REQUIREMENT » From the line below that contains "a dict with" to the line that contains "gets its own", repeat every line exactly, both ends included, and nothing else.

====== RECORDS FOR THE TASK ======

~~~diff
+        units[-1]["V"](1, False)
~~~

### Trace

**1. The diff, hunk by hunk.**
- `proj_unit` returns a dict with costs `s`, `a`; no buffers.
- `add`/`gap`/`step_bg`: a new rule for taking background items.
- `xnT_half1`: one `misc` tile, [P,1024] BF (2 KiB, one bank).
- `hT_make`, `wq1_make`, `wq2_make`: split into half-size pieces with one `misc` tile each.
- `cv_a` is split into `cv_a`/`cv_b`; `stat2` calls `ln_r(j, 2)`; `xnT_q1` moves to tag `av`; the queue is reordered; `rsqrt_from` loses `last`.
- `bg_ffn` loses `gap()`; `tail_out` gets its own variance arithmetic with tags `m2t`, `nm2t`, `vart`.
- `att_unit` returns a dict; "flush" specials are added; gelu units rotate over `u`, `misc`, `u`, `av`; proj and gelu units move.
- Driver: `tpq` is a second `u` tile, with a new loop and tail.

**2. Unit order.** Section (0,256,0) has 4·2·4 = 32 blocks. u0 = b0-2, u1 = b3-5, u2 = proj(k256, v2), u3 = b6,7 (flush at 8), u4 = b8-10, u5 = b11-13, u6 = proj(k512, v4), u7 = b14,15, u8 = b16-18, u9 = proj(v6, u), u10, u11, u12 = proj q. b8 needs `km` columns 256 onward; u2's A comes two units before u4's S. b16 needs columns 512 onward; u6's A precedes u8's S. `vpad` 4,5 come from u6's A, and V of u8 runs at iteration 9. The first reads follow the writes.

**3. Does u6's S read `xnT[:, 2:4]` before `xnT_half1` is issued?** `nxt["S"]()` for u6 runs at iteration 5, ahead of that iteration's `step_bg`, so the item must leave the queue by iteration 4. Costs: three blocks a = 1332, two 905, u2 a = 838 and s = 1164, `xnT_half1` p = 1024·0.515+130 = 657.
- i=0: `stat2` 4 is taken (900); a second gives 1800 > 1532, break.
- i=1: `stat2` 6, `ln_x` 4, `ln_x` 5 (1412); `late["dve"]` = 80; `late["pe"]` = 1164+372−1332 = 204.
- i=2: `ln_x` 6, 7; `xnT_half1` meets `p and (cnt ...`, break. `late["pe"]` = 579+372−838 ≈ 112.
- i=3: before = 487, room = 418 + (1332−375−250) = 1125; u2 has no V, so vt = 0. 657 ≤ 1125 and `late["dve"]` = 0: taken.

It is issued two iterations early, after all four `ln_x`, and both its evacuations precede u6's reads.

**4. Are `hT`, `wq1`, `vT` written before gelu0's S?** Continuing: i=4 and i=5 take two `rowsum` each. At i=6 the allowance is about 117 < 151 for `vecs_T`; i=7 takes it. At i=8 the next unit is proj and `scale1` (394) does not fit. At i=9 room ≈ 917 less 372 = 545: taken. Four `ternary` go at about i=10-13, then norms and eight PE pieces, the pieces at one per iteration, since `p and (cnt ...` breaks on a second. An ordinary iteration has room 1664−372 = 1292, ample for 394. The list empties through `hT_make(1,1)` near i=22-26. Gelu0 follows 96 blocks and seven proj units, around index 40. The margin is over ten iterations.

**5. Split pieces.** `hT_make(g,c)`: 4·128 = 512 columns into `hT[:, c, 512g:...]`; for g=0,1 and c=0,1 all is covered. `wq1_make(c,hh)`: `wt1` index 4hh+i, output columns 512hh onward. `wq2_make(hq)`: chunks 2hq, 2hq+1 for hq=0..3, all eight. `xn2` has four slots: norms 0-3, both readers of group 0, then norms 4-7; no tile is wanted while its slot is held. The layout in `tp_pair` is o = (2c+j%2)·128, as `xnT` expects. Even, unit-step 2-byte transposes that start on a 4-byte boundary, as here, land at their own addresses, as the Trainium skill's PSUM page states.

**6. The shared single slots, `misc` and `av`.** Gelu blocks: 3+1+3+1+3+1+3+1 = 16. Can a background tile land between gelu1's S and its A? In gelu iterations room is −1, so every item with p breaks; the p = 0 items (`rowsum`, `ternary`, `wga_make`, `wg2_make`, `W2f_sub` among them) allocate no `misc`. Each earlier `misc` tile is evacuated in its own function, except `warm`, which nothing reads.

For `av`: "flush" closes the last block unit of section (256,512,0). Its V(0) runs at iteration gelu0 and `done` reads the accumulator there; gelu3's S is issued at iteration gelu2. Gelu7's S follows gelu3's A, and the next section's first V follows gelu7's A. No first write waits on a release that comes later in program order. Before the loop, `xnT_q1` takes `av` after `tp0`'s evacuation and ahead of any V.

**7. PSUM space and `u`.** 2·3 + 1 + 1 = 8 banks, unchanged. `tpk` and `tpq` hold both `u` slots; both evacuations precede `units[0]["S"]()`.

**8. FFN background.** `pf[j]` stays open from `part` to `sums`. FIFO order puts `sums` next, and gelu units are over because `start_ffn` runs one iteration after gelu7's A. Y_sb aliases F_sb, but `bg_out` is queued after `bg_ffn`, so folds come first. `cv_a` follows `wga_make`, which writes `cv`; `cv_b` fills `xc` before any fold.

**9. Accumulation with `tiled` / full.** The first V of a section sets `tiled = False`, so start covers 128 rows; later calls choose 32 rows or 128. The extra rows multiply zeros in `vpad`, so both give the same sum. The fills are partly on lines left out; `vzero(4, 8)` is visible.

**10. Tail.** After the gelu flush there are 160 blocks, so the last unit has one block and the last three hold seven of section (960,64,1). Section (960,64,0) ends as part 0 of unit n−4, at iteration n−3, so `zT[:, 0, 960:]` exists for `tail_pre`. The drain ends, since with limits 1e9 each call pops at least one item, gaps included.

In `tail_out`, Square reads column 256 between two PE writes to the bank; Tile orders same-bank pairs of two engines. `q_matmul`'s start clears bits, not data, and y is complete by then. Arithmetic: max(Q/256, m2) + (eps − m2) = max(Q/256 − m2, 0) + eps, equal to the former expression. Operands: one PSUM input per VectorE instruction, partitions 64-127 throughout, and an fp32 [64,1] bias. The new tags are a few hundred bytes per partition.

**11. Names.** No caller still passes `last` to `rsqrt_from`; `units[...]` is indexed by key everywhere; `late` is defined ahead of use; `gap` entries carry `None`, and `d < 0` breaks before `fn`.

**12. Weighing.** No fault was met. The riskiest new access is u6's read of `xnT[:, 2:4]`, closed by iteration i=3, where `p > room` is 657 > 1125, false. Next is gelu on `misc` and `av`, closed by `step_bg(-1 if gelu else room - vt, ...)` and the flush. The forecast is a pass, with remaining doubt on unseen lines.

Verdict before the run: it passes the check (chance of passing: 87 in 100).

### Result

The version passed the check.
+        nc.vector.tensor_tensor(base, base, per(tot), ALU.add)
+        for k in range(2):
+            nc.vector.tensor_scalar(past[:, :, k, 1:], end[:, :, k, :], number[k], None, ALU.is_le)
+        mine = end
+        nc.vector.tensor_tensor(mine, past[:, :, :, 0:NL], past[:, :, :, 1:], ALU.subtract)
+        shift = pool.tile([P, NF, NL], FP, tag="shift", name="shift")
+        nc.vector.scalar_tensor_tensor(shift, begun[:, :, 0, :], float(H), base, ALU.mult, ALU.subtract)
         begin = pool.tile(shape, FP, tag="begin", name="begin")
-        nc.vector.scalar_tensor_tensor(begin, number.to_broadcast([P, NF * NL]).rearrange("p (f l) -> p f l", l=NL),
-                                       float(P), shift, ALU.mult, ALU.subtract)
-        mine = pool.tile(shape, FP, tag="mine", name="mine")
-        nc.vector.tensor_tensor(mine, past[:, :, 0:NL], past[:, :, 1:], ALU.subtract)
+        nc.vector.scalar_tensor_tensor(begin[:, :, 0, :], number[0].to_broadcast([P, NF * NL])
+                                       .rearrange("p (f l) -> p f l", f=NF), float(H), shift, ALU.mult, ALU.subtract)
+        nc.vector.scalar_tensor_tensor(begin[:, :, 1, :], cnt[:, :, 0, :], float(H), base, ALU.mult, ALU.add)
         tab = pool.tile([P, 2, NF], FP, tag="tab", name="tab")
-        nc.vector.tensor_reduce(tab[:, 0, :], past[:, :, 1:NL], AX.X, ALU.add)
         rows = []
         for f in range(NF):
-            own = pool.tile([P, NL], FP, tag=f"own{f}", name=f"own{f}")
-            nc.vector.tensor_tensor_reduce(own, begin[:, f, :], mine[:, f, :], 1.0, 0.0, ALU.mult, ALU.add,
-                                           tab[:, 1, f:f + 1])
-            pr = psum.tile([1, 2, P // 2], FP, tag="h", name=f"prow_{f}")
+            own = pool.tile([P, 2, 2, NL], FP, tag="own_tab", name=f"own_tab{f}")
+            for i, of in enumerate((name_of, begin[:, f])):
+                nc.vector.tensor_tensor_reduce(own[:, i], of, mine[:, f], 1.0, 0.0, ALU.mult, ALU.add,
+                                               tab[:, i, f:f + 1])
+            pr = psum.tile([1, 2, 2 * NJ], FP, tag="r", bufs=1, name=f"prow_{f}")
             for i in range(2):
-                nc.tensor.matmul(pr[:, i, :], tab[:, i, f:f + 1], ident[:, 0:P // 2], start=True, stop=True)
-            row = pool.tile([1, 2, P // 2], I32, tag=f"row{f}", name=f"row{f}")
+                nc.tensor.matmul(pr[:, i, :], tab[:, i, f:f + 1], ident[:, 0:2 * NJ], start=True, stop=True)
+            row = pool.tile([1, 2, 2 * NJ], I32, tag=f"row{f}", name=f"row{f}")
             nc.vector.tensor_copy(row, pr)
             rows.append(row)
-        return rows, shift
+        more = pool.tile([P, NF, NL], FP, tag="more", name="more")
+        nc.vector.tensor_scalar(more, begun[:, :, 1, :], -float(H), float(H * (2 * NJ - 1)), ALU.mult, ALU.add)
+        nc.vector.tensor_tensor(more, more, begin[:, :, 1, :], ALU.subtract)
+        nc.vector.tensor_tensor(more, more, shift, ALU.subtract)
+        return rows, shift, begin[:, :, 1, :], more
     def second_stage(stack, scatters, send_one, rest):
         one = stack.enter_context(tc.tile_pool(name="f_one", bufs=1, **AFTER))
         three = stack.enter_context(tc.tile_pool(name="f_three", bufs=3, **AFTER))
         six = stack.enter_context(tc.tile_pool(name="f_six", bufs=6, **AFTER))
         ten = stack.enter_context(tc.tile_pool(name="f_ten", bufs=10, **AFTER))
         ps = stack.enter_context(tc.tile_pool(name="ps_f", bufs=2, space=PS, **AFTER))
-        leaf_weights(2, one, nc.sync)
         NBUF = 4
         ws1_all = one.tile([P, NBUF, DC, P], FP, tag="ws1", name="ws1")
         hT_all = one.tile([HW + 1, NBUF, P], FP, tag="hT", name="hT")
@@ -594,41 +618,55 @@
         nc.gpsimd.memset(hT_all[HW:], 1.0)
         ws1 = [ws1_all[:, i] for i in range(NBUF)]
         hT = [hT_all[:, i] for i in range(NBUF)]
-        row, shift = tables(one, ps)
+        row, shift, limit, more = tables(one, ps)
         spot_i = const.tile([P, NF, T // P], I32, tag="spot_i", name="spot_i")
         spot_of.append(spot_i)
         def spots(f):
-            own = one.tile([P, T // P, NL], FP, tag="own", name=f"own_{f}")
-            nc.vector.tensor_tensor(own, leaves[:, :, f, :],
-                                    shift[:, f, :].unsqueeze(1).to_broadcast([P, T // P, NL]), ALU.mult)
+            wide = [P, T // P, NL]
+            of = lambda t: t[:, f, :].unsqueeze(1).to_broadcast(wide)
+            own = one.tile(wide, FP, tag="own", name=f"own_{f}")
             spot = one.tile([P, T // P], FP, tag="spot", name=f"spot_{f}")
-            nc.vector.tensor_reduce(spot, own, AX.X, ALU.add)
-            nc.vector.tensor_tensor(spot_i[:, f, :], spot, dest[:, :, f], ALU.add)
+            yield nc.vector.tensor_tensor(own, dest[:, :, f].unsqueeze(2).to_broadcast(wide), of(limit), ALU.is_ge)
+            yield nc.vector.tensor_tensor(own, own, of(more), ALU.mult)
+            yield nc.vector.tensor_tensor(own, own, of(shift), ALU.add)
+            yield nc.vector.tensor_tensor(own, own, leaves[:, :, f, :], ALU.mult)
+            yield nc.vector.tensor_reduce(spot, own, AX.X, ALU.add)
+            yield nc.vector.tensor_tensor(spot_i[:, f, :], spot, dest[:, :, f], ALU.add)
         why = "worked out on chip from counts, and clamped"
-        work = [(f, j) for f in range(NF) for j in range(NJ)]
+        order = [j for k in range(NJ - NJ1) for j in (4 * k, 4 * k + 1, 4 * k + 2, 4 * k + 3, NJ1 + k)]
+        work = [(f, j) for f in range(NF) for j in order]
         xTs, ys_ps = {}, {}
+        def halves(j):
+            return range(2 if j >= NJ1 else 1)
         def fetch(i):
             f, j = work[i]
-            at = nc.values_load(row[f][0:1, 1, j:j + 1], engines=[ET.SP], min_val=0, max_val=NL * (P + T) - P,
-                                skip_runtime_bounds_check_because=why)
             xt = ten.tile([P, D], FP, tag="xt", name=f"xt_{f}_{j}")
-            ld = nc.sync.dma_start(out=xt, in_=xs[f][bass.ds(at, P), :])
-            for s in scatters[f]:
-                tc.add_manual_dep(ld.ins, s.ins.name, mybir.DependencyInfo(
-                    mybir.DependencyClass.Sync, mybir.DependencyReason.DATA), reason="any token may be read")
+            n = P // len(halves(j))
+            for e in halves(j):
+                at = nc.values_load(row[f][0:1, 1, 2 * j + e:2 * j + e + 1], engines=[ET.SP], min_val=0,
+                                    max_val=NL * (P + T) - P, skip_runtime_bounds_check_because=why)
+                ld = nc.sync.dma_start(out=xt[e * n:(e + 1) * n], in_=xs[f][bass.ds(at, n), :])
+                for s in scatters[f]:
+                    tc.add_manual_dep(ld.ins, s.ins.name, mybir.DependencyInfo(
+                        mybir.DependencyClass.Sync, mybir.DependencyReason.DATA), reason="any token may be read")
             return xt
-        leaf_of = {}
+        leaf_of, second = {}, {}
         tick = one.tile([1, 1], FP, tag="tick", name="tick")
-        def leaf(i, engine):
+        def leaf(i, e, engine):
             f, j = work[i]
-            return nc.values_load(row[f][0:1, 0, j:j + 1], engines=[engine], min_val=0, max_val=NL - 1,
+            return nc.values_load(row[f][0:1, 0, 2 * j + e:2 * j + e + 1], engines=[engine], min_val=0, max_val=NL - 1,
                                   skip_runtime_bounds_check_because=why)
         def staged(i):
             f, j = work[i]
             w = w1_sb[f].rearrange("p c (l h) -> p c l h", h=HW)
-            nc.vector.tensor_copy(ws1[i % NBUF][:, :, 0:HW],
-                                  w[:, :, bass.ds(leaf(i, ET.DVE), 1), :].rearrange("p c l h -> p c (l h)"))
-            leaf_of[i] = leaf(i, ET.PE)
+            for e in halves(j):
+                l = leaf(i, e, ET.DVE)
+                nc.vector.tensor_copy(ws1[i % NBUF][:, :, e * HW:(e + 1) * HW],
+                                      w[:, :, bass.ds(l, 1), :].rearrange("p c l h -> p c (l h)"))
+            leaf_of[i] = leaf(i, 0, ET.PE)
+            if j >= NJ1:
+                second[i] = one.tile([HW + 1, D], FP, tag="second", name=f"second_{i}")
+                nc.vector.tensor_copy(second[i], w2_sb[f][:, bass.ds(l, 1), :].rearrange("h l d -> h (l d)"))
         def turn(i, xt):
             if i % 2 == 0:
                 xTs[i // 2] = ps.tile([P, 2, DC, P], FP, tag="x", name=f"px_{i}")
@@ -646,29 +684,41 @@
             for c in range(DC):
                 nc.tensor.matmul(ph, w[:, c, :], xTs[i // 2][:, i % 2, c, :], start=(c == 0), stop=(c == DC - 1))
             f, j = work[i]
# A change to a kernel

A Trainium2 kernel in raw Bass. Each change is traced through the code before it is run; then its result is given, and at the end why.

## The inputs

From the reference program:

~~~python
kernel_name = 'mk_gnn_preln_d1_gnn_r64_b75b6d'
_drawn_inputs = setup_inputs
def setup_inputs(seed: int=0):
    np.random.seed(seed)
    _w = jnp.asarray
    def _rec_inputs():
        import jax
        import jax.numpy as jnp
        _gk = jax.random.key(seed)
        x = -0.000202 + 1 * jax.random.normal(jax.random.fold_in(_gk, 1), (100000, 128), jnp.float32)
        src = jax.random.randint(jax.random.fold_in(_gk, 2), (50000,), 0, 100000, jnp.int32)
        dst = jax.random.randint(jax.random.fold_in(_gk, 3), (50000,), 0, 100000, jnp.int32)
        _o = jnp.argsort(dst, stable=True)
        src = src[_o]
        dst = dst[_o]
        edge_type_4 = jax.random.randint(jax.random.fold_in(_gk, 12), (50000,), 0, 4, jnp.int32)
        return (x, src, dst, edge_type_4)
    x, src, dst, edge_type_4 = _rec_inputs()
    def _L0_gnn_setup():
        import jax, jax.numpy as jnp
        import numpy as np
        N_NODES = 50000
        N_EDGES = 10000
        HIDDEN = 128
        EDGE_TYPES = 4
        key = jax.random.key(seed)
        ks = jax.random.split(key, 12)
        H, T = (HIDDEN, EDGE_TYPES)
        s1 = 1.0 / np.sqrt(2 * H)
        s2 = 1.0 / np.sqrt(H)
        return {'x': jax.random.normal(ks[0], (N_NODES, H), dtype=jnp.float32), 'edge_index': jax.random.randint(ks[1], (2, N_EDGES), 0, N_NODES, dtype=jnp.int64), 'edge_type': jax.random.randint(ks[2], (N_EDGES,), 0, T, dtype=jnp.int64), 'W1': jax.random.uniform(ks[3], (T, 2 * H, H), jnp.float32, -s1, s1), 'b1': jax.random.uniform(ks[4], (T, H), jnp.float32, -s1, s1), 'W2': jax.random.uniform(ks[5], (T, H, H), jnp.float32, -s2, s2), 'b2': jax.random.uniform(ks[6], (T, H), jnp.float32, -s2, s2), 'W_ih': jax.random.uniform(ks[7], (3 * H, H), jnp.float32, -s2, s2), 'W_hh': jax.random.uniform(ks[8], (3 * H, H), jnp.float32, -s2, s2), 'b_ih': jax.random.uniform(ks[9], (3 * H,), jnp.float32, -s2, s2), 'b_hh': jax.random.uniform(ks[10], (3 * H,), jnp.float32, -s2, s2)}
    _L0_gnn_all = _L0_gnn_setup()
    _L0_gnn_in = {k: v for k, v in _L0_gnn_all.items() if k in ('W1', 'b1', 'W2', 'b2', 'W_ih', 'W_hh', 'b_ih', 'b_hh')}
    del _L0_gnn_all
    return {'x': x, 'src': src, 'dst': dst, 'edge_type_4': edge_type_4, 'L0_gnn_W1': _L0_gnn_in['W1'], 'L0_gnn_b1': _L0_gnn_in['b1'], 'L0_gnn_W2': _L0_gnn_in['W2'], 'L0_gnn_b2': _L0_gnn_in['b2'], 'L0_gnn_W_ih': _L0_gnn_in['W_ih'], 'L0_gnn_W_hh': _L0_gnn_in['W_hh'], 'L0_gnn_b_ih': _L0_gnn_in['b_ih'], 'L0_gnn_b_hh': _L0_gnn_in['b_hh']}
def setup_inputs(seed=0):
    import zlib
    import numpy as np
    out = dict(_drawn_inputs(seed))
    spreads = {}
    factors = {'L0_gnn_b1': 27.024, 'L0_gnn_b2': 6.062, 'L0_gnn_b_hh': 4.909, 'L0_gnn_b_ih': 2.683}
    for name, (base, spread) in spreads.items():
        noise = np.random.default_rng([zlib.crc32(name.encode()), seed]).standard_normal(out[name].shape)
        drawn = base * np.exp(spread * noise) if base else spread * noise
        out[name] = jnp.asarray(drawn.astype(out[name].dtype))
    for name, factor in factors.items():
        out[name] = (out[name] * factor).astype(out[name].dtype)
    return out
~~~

======

TASK RESPONSE »
- `proj_unit` returns a dict with costs `s`, `a`; no buffers.
- `add`/`gap`/`step_bg`: a new rule for taking background items.
- `xnT_half1`: one `misc` tile, [P,1024] BF (2 KiB, one bank).
- `hT_make`, `wq1_make`, `wq2_make`: split into half-size pieces with one `misc` tile each.
- `cv_a` is split into `cv_a`/`cv_b`; `stat2` calls `ln_r(j, 2)`; `xnT_q1` moves to tag `av`; the queue is reordered; `rsqrt_from` loses `last`.
- `bg_ffn` loses `gap()`; `tail_out` gets its own variance arithmetic with tags `m2t`, `nm2t`, `vart`.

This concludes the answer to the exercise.